Imagem: Poster de Obama por Shepard Fairey.

Dar o peito às balas da intolerância

Jonathan Bachman | Reuters

A inconstância dos tempos leva-nos a temer o pior. Mas não podemos deixar que o medo se apodere de nós. Fazer amor não chega, é verdade, praticá-lo diariamente é pouco e distribuir afetos é insuficiente. Infelizmente há titãs que não se derrotam apenas com uma oposição caridosa.

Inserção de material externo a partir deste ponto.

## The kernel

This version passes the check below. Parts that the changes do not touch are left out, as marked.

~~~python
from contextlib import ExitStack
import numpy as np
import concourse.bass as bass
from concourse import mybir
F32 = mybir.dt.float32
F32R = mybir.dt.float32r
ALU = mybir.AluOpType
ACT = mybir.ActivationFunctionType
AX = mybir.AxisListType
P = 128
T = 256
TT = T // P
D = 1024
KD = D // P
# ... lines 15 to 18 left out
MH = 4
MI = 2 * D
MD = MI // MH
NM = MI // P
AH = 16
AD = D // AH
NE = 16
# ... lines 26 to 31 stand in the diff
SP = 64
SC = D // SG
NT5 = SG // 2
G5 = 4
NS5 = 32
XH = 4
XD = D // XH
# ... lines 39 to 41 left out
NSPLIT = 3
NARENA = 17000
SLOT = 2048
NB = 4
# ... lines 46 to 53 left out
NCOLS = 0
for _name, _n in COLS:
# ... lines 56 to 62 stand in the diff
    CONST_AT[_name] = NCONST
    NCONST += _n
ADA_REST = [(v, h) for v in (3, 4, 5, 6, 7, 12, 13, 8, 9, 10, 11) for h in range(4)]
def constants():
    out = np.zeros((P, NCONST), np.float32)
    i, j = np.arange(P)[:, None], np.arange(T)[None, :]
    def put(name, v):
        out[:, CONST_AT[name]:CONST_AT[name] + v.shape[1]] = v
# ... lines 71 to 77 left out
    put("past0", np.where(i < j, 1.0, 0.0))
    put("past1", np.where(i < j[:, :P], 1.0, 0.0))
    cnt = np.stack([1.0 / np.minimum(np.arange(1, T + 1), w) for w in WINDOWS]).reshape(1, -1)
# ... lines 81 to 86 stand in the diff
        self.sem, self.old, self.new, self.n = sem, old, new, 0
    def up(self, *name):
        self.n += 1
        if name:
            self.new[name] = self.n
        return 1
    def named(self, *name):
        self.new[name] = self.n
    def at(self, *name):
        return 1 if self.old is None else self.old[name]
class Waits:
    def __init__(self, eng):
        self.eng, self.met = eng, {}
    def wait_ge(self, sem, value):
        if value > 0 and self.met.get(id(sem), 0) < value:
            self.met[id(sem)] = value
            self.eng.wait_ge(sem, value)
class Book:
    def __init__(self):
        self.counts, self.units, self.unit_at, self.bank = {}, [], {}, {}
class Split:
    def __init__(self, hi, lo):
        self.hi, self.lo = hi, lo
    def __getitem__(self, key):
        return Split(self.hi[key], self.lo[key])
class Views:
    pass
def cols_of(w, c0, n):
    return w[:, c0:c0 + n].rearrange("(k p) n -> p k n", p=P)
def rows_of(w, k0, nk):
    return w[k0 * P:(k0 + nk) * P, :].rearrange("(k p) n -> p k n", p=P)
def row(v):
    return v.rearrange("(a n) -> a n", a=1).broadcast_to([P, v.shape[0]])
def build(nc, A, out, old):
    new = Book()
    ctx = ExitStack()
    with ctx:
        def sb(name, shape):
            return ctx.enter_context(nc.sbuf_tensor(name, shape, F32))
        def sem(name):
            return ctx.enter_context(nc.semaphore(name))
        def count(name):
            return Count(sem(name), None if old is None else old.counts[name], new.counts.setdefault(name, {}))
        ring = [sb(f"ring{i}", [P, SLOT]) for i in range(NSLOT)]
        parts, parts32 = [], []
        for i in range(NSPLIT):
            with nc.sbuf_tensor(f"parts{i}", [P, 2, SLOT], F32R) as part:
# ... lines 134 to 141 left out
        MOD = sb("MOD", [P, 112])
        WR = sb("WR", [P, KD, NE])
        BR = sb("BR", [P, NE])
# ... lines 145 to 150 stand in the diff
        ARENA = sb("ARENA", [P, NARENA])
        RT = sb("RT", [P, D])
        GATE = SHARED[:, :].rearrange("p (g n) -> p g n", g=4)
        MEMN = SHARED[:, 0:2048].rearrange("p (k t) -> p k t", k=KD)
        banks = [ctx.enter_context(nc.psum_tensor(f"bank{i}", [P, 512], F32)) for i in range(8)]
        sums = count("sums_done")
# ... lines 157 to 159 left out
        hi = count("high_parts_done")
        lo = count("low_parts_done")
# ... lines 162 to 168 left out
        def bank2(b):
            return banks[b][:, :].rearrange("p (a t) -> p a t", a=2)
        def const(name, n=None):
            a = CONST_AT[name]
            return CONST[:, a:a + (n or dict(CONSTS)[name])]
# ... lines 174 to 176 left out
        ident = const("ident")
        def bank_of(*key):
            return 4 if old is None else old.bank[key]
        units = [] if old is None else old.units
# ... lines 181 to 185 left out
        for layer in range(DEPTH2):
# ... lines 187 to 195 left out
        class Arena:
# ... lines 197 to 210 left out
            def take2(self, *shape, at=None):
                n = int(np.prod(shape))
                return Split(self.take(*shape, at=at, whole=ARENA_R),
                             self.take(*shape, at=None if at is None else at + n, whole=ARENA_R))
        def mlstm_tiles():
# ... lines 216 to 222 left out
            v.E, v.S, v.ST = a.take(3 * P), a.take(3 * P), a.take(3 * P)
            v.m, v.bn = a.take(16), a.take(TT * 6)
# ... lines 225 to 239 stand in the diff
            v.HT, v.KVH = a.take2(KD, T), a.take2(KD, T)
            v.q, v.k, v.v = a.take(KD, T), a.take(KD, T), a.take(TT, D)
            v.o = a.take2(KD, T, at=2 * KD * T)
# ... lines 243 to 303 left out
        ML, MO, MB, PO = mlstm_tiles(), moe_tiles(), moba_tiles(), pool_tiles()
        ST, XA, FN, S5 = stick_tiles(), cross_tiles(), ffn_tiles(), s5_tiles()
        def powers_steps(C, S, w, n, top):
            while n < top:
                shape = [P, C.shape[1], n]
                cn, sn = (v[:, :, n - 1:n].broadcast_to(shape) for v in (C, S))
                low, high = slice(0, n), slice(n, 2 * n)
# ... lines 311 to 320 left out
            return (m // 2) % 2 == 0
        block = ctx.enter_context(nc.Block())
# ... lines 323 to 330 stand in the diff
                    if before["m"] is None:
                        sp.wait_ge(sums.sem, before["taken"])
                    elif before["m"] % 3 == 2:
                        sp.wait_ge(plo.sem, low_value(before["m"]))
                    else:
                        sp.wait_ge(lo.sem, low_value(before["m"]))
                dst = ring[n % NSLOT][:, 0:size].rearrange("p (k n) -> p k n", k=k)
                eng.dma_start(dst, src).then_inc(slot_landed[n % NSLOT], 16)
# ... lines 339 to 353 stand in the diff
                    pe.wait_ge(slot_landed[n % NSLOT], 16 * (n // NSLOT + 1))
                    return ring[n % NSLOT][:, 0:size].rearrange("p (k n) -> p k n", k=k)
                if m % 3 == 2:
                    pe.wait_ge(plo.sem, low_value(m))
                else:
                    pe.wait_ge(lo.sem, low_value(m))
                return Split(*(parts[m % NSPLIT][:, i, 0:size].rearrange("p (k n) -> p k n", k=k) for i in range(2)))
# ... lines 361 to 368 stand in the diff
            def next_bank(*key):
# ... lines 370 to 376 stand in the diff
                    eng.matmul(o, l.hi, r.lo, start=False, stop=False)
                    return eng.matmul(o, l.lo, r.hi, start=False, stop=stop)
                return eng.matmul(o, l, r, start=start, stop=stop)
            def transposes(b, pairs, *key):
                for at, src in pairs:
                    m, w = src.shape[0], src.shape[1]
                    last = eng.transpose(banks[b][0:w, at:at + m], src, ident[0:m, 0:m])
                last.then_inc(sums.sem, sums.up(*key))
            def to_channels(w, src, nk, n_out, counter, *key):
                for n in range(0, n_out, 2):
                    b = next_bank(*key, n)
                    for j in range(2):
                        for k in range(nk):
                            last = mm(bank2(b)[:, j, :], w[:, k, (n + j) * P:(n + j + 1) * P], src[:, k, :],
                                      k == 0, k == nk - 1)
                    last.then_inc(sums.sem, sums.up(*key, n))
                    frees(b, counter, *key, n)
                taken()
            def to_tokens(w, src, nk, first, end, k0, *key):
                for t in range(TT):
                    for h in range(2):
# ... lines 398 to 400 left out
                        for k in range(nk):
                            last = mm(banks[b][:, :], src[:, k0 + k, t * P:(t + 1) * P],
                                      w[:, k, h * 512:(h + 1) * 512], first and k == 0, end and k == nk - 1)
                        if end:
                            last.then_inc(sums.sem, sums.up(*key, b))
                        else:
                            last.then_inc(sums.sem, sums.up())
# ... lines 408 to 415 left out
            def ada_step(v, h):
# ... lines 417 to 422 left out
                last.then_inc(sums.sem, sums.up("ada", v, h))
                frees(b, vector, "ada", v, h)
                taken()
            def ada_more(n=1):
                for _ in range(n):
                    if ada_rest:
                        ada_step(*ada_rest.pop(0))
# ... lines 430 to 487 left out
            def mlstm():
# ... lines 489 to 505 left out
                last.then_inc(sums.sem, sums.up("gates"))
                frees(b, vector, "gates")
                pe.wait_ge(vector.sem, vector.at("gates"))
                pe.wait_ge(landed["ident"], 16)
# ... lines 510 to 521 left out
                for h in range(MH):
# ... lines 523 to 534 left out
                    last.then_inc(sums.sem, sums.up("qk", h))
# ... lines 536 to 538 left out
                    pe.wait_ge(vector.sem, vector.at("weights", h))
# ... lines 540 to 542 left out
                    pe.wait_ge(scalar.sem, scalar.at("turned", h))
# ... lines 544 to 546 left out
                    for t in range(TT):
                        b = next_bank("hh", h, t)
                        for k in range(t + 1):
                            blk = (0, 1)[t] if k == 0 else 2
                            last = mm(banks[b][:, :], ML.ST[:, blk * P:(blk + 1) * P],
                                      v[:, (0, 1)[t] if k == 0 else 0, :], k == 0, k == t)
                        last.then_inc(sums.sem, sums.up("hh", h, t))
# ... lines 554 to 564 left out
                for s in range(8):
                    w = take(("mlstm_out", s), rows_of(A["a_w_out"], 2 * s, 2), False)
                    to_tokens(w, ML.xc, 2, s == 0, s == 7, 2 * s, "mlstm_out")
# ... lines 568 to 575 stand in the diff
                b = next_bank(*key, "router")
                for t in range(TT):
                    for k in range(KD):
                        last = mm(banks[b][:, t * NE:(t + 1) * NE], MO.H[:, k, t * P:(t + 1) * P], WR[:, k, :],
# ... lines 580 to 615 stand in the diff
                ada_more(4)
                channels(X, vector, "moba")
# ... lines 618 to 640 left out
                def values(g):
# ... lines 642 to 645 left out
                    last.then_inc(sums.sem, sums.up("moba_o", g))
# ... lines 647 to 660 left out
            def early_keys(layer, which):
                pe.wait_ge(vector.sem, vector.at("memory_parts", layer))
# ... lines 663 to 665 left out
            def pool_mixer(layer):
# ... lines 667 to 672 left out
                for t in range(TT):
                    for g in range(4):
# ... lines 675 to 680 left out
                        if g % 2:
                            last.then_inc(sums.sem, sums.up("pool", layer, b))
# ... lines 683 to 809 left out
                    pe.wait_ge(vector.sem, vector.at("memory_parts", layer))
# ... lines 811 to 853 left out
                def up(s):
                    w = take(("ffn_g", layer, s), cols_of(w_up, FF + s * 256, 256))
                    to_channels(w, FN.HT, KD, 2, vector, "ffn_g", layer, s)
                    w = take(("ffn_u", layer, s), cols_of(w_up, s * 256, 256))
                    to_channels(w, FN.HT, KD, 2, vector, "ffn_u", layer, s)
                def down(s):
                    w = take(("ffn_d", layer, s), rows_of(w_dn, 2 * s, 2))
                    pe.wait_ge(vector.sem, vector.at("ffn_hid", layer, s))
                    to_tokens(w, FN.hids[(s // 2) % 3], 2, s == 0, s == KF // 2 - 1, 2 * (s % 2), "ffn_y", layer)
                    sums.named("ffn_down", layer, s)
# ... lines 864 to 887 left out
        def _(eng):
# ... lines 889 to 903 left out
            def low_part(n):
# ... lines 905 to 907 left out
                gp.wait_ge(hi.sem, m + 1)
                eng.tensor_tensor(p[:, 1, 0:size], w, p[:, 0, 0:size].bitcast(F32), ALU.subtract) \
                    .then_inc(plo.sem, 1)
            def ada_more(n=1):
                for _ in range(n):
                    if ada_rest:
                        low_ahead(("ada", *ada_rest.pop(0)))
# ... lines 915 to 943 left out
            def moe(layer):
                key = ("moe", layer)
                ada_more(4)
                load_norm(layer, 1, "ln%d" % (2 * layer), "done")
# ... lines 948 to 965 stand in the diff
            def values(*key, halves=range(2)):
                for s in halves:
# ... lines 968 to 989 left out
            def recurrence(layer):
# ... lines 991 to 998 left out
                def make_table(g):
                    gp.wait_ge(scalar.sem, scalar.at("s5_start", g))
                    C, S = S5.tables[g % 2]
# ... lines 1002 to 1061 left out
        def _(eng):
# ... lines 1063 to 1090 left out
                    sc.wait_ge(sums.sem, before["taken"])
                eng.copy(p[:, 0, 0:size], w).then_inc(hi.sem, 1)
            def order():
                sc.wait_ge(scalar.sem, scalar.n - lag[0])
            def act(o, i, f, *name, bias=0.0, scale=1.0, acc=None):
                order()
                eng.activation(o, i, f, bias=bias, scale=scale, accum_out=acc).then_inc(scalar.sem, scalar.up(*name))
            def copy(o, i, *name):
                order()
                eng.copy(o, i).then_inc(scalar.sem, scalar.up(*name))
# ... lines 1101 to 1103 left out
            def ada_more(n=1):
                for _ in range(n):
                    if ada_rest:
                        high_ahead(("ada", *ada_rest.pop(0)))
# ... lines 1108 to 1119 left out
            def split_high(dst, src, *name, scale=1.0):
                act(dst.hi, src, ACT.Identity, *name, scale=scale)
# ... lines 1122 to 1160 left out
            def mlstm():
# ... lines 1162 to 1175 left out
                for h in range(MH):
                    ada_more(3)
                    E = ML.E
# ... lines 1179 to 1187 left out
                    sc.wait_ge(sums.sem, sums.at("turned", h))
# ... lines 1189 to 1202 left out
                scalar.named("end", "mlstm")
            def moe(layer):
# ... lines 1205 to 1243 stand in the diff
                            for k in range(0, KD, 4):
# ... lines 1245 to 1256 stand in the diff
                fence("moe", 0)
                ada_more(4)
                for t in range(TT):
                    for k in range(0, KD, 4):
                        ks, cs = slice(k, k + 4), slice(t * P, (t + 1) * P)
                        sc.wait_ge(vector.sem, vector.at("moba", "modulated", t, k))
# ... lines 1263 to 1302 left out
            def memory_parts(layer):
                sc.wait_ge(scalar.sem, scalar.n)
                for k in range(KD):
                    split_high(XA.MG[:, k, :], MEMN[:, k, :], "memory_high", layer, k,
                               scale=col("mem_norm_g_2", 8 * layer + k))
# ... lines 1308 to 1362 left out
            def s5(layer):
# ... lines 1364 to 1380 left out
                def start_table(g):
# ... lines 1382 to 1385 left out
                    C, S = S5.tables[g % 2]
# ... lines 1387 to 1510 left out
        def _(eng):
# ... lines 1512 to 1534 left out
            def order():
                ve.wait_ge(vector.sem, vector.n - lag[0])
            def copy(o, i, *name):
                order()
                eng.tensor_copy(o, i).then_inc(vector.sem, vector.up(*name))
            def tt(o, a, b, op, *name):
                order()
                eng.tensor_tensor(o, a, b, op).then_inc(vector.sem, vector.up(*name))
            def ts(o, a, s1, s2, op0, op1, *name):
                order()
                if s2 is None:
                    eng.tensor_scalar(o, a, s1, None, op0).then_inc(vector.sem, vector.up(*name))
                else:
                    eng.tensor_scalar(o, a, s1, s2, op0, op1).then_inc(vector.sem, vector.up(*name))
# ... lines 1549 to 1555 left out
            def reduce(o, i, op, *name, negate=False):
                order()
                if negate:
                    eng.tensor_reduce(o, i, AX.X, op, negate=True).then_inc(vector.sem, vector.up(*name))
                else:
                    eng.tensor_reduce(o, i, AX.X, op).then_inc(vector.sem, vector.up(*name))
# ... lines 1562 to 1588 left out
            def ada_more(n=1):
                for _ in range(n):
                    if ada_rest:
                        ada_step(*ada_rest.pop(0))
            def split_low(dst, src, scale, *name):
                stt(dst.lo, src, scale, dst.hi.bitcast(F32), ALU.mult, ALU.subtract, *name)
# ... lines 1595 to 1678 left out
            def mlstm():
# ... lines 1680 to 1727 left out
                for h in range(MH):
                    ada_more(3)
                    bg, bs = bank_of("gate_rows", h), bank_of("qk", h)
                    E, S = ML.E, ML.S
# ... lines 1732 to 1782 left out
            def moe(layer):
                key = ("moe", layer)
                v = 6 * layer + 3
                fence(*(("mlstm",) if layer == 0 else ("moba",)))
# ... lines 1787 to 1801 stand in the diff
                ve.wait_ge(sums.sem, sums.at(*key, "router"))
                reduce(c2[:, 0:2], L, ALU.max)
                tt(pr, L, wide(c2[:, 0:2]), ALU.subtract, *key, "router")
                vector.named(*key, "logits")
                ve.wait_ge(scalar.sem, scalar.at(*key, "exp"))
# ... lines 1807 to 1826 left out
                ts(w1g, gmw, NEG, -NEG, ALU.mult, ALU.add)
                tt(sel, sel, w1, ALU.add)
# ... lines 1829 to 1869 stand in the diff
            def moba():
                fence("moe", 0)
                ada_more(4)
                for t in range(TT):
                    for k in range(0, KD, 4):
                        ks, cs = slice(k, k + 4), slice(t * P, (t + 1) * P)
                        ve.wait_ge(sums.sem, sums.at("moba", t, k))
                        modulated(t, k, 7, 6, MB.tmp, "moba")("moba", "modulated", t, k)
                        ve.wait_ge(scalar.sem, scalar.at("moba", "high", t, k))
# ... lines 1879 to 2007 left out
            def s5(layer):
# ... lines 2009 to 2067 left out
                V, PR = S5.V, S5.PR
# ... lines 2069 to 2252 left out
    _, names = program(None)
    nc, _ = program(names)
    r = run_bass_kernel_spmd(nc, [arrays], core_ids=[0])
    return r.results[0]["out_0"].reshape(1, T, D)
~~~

Hoje, como sempre, tudo depende de nós e da nossa apatia ou sensibilidade perante os problemas e ameaças diárias.  Devemos começar a combater o imperialismo da desordem e do preconceito no pial da nossa casa, dentro da nossa própria morada, porque a transformação depende de começarmos a ver, mais do que olhar.

 

Abrir a mão aos outros, e não dos outros, é meio caminho para destruir as barreiras que nos isolam, que nos deixam sozinhos, num deserto de ódios, preconceitos, mentiras e injustiças. A nossa luta não pode ser individual, deve ser, antes demais, um gesto de humanismo e solidariedade coletiva, perante o desamparo dos outros, que saltam no trapézio sem rede da desigualdade.

 

Precisamos, antes que nunca, mais cedo que tarde demais, de lutar pela afirmação dos Direitos Humanos em todos os cantos do mundo. Algo que implica lutar pelo direito à dignidade, ao reconhecimento e aceitação, inclusão e partilha de bens, com todos os refugiados e sem-abrigo do mundo. Há mais de 50 milhões, a maioria à porta da Europa. Muitos deles a morrer de frio, nas ruas ou em tendas cobertas de neve. E ainda assim, esses são apenas uma franja dos poucos que conseguiram escapar por entre as frestas do tempo, de uma guerra de holocaustos que se dissemina não só na zona do Magrebe, mas por todo o continente africano, em especial na zona do Sahel, onde terroristas, ocidentais, exércitos e drones, lutam por urânio, escravos e soberanias. A única soberania legítima em todo o mundo é a do Humanismo, entre pessoas e povos. Tudo o resto são meros pretextos para batalhas vãs de desumanização e horrores.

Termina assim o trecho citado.